Tony Martin im Gelben Trikot

Tony Martin erfüllte sich am Dienstag einen Traum: Durch den Sieg auf der vierten Etappe der Tour de France übernahm er die Gesamtführung und holte sich damit das erste Gelbe Trikot seiner Karriere. Bild: dpa

Im vierten Anlauf hat es Tony Martin geschafft. Der dreimalige Zeitfahr-Weltmeister holte sich mit unbändigem Willen sein erstes Gelbes Trikot.

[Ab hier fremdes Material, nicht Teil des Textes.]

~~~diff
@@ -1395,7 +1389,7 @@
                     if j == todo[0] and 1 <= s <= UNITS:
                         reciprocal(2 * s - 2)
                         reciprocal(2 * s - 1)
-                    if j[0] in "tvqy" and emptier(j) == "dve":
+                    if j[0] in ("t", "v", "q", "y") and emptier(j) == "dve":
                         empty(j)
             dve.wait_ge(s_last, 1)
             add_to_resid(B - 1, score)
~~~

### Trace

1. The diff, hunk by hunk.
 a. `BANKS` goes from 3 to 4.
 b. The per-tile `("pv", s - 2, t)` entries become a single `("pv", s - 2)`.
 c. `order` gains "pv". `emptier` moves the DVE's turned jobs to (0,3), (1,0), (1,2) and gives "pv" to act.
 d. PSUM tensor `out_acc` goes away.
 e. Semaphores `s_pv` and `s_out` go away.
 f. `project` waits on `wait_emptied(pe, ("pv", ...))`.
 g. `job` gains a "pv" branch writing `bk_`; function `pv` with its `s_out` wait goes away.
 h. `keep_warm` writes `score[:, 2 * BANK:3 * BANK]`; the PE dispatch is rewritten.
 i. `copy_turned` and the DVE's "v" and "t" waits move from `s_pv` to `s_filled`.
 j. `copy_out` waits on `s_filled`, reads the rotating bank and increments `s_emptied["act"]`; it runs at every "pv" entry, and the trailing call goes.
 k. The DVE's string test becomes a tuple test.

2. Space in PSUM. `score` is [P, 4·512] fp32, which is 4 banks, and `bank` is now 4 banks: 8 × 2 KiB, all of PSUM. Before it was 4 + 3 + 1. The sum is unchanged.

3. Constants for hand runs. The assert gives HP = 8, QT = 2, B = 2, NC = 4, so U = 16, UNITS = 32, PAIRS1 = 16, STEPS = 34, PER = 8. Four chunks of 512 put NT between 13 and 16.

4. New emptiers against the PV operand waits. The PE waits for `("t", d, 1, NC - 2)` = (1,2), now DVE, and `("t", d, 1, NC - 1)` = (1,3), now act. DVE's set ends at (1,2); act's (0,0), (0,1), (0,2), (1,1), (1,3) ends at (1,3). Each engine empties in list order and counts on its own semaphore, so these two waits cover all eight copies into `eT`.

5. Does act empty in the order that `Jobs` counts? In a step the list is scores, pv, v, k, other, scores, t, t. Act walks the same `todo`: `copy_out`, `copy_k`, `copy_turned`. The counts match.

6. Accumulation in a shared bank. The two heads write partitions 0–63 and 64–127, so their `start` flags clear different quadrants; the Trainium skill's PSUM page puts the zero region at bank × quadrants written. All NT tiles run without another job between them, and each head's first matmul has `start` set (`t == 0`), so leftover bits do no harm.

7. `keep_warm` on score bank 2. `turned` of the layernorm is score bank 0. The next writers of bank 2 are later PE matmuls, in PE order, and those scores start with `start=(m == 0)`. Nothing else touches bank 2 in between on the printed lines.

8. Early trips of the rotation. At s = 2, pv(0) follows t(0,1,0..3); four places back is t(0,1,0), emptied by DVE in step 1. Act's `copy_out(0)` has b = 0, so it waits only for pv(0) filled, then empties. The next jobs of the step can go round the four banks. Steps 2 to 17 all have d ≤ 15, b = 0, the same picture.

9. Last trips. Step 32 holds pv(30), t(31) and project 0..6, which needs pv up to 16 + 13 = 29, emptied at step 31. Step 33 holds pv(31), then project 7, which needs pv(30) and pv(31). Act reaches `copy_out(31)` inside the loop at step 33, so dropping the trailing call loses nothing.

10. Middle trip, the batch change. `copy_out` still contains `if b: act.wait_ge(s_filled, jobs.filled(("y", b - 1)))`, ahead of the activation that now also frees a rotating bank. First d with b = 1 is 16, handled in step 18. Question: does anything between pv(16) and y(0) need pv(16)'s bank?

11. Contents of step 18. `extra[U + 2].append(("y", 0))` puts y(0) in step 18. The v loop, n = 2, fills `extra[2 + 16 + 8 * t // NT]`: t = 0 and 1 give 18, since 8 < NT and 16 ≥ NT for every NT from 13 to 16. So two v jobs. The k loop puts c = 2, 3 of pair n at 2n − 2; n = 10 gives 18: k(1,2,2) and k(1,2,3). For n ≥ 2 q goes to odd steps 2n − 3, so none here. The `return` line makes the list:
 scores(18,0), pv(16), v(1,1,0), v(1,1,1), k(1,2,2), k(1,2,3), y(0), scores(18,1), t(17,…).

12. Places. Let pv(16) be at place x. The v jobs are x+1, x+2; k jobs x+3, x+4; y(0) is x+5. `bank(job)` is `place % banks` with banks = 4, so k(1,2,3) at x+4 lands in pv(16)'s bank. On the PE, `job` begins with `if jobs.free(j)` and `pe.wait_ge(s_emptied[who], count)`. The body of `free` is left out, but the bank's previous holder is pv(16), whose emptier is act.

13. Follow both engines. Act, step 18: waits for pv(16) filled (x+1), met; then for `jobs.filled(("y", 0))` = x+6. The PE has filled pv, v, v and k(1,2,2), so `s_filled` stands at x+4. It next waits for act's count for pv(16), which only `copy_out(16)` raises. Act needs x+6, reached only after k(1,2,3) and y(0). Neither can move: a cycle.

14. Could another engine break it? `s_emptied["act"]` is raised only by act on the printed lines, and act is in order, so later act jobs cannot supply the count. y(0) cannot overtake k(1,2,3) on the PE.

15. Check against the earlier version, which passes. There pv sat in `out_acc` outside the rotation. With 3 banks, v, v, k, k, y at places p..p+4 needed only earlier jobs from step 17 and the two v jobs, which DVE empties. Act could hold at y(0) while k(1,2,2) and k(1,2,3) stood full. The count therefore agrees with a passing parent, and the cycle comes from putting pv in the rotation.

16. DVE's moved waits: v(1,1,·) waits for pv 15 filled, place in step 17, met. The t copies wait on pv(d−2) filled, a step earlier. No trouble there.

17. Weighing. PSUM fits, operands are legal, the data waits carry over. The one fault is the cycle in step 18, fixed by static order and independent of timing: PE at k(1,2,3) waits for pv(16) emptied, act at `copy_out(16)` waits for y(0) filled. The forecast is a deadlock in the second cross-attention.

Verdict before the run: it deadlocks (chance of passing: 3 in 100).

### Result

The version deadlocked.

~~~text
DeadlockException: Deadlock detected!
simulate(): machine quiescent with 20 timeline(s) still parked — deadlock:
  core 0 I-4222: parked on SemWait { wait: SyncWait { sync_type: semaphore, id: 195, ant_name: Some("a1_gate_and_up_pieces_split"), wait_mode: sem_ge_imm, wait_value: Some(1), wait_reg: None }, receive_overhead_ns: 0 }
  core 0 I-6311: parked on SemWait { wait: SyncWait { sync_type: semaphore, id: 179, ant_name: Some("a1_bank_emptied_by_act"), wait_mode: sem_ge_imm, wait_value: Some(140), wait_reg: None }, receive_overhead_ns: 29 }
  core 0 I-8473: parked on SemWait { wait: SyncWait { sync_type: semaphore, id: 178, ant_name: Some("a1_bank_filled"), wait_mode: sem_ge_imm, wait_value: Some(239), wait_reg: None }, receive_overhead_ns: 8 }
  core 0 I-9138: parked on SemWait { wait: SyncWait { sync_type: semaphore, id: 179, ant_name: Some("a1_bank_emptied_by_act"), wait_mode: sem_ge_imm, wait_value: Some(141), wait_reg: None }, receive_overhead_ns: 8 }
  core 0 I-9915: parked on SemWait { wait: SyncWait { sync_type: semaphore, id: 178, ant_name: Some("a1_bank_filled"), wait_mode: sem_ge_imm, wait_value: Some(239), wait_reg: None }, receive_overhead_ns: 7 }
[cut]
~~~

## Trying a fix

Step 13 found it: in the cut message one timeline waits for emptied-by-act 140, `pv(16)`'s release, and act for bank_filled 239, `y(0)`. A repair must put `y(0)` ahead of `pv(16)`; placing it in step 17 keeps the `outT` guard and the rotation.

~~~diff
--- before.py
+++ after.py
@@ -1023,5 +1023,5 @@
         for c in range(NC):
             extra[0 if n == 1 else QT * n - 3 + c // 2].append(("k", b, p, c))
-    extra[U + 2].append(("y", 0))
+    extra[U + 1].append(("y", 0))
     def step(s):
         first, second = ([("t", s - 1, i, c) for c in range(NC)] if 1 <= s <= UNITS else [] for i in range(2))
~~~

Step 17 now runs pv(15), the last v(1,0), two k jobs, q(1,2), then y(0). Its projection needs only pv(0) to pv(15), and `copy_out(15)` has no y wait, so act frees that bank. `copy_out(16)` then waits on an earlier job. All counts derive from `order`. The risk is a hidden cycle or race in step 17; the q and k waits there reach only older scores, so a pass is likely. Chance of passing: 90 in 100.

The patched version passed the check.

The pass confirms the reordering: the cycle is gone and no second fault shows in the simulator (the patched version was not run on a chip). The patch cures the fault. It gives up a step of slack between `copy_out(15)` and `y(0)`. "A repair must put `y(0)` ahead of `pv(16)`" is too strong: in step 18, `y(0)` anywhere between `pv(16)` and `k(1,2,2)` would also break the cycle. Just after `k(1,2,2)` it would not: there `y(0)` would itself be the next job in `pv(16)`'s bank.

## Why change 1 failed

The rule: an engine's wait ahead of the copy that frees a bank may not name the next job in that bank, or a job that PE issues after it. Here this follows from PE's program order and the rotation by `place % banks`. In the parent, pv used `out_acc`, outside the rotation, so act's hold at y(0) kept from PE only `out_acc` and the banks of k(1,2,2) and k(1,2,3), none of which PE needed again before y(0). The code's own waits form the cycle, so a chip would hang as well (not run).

Martin siegte vor John Degenkolb, der den deutschen Doppelerfolg perfekt machte.

Tony Martin stieg voller Stolz das große Podium hinauf und schaute fast ein wenig ungläubig auf sein erstes Gelbes Trikot. "Ich bin so glücklich. Das ist mein schönster Tag bei der Tour de France. Ein unglaubliches Gefühl", sagte Martin, nachdem er am Ziel seiner Träume angelangt war. Ausgerechnet in der "Hölle des Nordens" auf dem so gefürchteten Kopfsteinpflaster holte sich der ewige Pechvogel mit einem "Sieg des Willens" sein erstes "Maillot jaune". Nicht einmal eine Reifenpanne und ein Wechsel auf ein fremdes Rad konnten Martin am Dienstag aufhalten.

Deutscher Doppelsieg

Nach all dem Pech, nach all der Tragik in den vergangenen Tagen fiel nach der 223,5 Kilometer langen Tortur auf der vierten Tour-Etappe von Seraing nach Cambrai eine tonnenschwere Last von Martins Schultern. "Ich habe nie aufgegeben. Das ganze Pech hat mich nur noch mehr motiviert. Ich war noch stark im Kopf und hatte noch ein wenig Power in den Beinen", ergänzte der dreimalige Zeitfahr-Weltmeister, der nach einer gewagten "Trotz-Attacke" 3,3 Kilometer vor dem Ziel im Alleingang vor seinem Freund John Degenkolb und Peter Sagan triumphierte. Damit löste er Christopher Froome an der Spitze der Gesamtwertung ab.

Martin ließ sich auf dieser längsten Tour-Etappe durch nichts und niemanden aufhalten. Sogar ein Reifenschaden 19 Kilometer vor dem Ziel brach seinen Willen nicht. Der 30-Jährige schnappte sich das Rad seines Teamkollegen Matteo Trentin und startete eine famose Aufholjagd. Dabei musste er höllisch aufpassen, denn an Trentins Rad waren die Bremsen umgekehrt montiert. In der Spitzengruppe angekommen, startete er die finale Attacke.

Martin liegt nun zwölf Sekunden vor Froome. Dann folgt Tejay van Garderen 25 Sekunden zurück. Von den Anwärtern auf den Toursieg ist Alberto Contador Achter (0:48). Vorjahressieger Vincenzo Nibali (1:50) und Nairo Quintana (2:08) liegen auf den Plätzen 13 und 17.

Am Mittwoch könnte es nach den spektakulären Tagen ein wenig ruhiger zugehen. Über 189,5 Kilometer von Arras nach Amiens sind keine größeren Schwierigkeiten zu erwarten, so dass es wohl zu einer Sprintentscheidung kommt.